Since the values for y calculated for x = 0.05 and 0.06 have different sign, the x value should lie between 0.05 and 0.06. We further assume the value for x = 0.053, and we obtain a y value

\[y = 0.053^3 + 0.10\times 0.053^2 - 0.00043 = -2.2\times 10^{-7}\]

Thus, the value of x should be greater than 0.053. We can increase x to 0.0531 or 0.0532, and evaluate y again:

\[y = 0.0531^3 + 0.10\times 0.0531^2 - 0.00043 = 1.7\times 10^{-6}\]

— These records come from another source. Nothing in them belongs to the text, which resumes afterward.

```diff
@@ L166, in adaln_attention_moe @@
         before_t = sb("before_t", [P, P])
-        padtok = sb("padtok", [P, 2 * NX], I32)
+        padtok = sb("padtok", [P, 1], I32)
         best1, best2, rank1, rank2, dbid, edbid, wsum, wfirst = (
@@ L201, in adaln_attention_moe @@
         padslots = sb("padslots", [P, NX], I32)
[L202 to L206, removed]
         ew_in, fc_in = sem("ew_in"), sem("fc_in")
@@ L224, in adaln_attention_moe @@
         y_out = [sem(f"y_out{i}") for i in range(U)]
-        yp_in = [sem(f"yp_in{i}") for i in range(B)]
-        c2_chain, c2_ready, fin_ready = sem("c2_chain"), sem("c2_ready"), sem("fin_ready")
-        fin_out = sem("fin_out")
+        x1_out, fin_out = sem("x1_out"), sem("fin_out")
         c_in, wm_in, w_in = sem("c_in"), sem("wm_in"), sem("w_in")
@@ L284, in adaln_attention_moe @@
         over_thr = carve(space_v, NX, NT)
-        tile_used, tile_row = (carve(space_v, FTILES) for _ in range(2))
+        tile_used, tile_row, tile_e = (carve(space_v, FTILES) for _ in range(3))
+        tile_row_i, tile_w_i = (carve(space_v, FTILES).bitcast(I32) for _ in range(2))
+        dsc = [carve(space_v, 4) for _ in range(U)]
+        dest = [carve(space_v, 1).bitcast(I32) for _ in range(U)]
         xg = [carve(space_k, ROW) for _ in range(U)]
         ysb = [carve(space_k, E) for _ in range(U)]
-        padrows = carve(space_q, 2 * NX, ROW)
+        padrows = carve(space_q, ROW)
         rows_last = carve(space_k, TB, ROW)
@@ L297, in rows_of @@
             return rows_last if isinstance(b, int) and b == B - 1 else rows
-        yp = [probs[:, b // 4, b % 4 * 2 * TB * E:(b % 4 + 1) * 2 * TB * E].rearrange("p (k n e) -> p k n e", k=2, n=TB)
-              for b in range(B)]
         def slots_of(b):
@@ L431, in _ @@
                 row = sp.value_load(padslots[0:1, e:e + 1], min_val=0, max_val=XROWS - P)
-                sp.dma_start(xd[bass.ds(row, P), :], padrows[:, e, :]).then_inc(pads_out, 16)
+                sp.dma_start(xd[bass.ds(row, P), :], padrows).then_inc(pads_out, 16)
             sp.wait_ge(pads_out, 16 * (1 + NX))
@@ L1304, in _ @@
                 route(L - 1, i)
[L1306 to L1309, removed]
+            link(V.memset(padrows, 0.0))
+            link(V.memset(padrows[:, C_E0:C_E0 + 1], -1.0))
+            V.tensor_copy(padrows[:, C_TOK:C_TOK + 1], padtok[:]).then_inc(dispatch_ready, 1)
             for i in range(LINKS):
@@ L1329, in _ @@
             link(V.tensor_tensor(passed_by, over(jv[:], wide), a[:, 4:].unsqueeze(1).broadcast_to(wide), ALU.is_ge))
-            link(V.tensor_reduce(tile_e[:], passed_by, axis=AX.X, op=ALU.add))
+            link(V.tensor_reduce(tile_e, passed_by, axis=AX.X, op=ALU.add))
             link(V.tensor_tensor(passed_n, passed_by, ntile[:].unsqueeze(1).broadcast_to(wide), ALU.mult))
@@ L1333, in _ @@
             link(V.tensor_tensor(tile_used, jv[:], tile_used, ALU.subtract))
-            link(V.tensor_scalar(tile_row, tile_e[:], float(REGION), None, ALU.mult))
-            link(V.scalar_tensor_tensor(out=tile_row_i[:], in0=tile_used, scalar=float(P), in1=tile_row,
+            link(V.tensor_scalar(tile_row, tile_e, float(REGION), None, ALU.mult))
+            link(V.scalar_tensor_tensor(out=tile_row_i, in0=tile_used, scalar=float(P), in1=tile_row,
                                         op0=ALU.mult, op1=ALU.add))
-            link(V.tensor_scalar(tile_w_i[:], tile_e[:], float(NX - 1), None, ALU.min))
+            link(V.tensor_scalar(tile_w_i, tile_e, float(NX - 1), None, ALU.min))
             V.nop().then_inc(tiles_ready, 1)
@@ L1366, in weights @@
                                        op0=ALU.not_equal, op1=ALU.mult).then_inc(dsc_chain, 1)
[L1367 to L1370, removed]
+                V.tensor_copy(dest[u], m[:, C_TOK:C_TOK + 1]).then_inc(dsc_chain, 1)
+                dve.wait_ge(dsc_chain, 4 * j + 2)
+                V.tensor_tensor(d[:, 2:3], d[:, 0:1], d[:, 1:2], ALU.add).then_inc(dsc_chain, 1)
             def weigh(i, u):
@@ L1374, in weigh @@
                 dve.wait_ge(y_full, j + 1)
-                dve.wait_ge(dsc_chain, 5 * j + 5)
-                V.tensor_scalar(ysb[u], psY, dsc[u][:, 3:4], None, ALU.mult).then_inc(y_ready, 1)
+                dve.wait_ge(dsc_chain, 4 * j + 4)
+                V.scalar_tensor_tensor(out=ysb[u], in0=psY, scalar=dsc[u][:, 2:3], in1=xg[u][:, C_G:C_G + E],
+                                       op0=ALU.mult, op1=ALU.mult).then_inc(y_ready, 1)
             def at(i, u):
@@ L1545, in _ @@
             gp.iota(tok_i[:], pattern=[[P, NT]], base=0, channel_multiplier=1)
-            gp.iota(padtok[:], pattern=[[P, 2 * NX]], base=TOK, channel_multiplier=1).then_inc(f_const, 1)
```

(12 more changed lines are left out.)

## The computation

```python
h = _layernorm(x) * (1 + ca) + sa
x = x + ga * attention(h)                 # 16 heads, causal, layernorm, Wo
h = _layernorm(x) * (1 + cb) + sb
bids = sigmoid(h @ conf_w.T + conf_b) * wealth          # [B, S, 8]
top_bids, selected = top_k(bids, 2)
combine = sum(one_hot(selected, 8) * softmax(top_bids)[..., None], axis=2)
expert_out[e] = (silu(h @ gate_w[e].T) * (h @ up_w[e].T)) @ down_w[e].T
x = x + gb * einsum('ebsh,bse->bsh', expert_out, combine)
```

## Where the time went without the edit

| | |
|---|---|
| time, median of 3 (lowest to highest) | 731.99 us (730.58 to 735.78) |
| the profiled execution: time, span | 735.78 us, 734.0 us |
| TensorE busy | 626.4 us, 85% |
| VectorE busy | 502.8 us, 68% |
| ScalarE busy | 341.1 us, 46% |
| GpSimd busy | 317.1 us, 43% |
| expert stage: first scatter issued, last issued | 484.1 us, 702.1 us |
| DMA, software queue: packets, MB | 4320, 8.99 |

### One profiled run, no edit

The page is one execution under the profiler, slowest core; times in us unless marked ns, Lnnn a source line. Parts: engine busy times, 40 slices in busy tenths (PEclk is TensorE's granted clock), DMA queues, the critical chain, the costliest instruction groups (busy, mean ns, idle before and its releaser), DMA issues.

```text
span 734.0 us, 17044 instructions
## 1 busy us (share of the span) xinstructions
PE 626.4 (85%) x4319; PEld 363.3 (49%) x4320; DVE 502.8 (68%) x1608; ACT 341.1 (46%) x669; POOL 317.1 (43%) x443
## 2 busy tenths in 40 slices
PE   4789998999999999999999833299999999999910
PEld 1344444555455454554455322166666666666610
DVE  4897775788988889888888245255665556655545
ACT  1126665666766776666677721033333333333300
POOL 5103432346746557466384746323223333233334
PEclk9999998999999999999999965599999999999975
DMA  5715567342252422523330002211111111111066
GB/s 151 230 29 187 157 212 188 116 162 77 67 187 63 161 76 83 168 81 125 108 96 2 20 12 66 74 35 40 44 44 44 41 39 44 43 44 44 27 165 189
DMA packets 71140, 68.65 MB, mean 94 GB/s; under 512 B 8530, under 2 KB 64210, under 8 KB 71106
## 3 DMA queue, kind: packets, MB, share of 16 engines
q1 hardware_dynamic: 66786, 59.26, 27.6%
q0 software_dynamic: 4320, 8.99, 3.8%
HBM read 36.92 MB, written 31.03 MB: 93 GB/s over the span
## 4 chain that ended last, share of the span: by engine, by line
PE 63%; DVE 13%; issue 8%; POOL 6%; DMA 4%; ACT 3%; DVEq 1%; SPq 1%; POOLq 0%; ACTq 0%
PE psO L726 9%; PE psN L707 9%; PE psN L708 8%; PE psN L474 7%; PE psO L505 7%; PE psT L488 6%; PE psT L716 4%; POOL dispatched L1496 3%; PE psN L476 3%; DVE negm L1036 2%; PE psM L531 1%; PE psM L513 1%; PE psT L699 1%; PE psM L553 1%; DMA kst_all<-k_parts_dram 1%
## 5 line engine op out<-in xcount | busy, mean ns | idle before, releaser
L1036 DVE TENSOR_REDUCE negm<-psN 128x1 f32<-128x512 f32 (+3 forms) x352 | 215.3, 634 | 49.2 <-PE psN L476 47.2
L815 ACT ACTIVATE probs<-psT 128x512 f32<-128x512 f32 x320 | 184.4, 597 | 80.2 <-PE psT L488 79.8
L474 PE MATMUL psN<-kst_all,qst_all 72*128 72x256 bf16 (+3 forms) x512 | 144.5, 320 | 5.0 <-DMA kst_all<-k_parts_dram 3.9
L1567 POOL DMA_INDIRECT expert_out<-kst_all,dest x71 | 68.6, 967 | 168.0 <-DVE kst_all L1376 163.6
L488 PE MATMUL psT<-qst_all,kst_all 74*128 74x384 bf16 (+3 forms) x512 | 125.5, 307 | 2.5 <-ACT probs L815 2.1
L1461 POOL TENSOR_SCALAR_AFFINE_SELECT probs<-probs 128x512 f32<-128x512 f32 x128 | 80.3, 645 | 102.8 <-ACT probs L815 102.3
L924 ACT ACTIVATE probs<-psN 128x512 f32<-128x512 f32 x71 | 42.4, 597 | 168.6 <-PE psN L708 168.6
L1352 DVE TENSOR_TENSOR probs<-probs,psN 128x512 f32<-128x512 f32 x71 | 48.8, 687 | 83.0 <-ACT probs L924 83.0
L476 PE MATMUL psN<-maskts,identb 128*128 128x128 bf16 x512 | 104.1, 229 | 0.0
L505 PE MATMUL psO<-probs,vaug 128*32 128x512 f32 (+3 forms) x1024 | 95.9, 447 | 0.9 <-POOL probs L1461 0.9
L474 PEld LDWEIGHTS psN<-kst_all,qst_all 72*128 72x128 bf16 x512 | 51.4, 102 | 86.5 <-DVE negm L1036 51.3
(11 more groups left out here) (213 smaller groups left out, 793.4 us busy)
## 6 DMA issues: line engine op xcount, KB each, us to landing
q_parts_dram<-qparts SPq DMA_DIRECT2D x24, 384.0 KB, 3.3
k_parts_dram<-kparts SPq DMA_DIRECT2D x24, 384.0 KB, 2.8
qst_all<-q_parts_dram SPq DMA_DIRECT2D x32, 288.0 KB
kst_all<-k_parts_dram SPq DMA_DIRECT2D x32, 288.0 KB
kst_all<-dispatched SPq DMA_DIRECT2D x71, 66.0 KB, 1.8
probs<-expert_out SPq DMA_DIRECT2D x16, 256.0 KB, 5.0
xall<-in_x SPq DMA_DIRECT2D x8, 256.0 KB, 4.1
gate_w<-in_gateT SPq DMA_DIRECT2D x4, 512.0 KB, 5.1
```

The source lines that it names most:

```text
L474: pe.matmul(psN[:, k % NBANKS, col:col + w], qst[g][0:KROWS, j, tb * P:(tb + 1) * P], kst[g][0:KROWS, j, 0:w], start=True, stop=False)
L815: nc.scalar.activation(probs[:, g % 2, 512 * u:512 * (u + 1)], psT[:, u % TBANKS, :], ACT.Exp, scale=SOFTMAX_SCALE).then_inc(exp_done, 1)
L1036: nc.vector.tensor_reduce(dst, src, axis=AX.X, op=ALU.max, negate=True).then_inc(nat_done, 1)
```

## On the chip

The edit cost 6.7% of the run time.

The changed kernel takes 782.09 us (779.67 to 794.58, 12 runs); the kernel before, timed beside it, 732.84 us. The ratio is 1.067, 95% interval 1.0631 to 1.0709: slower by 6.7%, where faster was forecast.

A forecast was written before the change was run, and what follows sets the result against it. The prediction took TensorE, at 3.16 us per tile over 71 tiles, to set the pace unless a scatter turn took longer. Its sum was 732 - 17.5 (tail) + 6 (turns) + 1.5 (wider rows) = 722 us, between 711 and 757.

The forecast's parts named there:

Thus, x value should lie between 0.0531 and 0.0530. By this method, we have evaluated x values to three significant figures. We only need two significant figures due to the nature of the data in the problem. Thus we have

\[\ce{[Li+]} = 2 x = \textrm{0.106 \;M}\]

**DISCUSSION**

The molar solubility of \(\ce{Li2CO3}\) in a solution also containing 0.10 M of \(\ce{K2CO3}\) is 0.053 mole per liter, but

\[\ce{[Li+]} = 2 x = \textrm{0.106 M}\]

This example illustrates the Newton's method for solving cubic equations. Note that if the *K*_{sp} is small, then x is a very small value. In this case, \(0.10 + x \approx 0.10\). You do not need to use the Newton's method in this case.

Example \(\PageIndex{4}\)

What is the solubility of \(\ce{Li2CO3}\) in a solution which is 0.20 M in \(\ce{Na2CO3}\)? The solubility product of \(\ce{Li2CO3}\) is 1.7e-3 M^{3}.

**SOLUTION**

Since the solution contains 0.20 M \(\ce{Na2CO3}\), \(\ce{[CO3^2- ]} = \textrm{0.20 M}\). Assume the solubility to be *x* M of \(\ce{Li2CO3}\), then we have

\(\begin{array}{ccccc}

\ce{Li2CO3 &\rightleftharpoons &2 Li+ &+ &CO3^2-}\\

&&2 x &&x + 0.20\:\ce M

\end{array}\)

Thus,

\(\begin{align}

(2 x)^2 (x+0.20) &= \textrm{1.7e-3 M}^3\\

4x^3 + 0.20 x^2 &= \textrm{1.7e-3 M}^3

\end{align}\)

\(x^3 + 0.20 x^2 - 0.00043 = 0\)

There is no definite way to solve this equation, but the Newton's method is very useful. In this method, we let

\(y = x^3 + 0.20 x^2 - 0.00043\)

We guesstimate *x* and evaluate *y* using the above expression. The solution is a value for *x* so that *y*=0. We refine *x* values between two *x* values that give positive and negative *y* values in progression as shown in the Table below.

y |
x |
Remarks |
---|---|---|

\(2 \times 10^{4}\) | 0.05 | any small value for x |

\(5\times 10^{-4}\) | 0.06 | y larger, try x < 0.05 |

\(-5\times 10^{-5}\) | 0.04 | 0.04 < x < 0.05 |

\(8\times 10^{-6}\) | 0.0425 | 0.04 < x < 0.0425 |

\(-1\times 10^{-5}\) | 0.0415 | 0.0415 < x < 0.0425 |

\(3\times 10^{-6}\) | 0.0420 | 0.0415 < x < 0.0420 |

\(-5\times 10^{-6}\) | 0.0419 | 0.0415 < x < 0.0419 |

**DISCUSSION**

This is the same type of question as **Example 3**. As the carbonate concentration increases from 0.10 to 0.20 M, the solubility of lithium carbonate reduces to 0.042 M from 0.053 M. Note that the lithium ion concentration is 0.084 M in this case.

Note that when used to treat depression, lithium carbonate is usually called lithium in the health care profession.